Abstract

Present psychiatric facilities in general hospitals are extremely inadequate. Only 279 of 4,761 United States general hospitals offer any kind of adequate inpatient psychiatric service. Although half of all hospital beds are now used for treatment of chronic mental illness, yet general hospitals provide only 4% of beds for acute psychiatric disorders. Psychiatric personnel is below minimum numbers. Training programs are insufficient to meet the demands, as witness 14 completed units unable to operate for lack of personnel. Only 309 of the total 4,761 general hospitals train psychiatric personnel. Medical schools do not place enough emphasis on psychiatric teaching, training, treatment, and research in general hospitals. Only 52 of the 73 medical schools use them, and only 9 use all clinical departments for the integration of psychiatry.
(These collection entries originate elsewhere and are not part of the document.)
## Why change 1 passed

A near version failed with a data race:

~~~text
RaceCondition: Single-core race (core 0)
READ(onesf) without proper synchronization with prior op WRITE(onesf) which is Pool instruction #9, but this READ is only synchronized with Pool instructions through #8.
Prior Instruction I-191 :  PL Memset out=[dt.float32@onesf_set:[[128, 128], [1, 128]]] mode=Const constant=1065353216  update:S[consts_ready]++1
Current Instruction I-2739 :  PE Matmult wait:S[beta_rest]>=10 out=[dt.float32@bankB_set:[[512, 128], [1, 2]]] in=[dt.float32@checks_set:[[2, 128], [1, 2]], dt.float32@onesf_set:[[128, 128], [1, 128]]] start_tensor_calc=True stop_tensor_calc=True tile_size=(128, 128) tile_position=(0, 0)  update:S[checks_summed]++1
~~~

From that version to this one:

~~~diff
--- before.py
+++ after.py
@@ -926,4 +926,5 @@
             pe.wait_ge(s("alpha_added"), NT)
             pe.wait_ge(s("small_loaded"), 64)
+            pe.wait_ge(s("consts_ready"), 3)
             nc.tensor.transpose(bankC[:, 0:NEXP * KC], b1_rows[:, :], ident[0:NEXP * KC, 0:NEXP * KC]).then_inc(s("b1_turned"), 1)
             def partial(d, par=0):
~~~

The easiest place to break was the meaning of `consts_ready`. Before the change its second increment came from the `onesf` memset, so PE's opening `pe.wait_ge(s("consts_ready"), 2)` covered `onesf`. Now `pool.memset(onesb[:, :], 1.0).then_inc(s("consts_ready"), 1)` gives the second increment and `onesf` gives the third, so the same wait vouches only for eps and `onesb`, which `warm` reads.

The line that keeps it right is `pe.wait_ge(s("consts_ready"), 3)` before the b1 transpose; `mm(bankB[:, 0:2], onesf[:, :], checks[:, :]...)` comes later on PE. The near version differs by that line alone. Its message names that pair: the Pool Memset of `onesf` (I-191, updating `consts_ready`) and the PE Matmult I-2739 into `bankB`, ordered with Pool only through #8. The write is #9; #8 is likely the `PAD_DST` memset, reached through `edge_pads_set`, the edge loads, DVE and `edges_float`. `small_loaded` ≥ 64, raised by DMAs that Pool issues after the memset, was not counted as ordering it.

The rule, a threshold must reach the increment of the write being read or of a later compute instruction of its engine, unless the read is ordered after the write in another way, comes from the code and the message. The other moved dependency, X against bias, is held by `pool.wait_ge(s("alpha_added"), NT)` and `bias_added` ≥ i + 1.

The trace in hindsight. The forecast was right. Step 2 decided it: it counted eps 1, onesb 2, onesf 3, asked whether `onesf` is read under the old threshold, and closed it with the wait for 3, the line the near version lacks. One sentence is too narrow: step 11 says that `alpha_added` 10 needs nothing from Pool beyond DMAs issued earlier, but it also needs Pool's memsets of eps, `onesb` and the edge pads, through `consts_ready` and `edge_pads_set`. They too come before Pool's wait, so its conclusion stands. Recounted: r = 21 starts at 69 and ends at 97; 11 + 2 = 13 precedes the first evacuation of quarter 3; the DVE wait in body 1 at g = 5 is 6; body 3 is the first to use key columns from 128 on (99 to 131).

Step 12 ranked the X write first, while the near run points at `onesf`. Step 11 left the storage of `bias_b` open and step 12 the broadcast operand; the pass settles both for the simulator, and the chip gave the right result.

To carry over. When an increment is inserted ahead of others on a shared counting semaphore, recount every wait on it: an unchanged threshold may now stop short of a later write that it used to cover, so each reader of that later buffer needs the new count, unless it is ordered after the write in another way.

Voluntary health insurance coverage of psychiatric disorders is disgracefully lacking. Only 10% of Blue Cross and 4% of Blue Shield plans studied provide the same benefits for psychiatric as for other medical disorders. The rest discriminate as to days, benefits, or dollar maximums. Half completely exclude psychiatric problems. In view of these urgent deficiencies the following recommendation has been made: that psychiatrists give attention to general hospital problems in order to help integrate psychiatry into medicine, thereby reducing chronic mental illness and providing beds for private-practicing psychiatrists.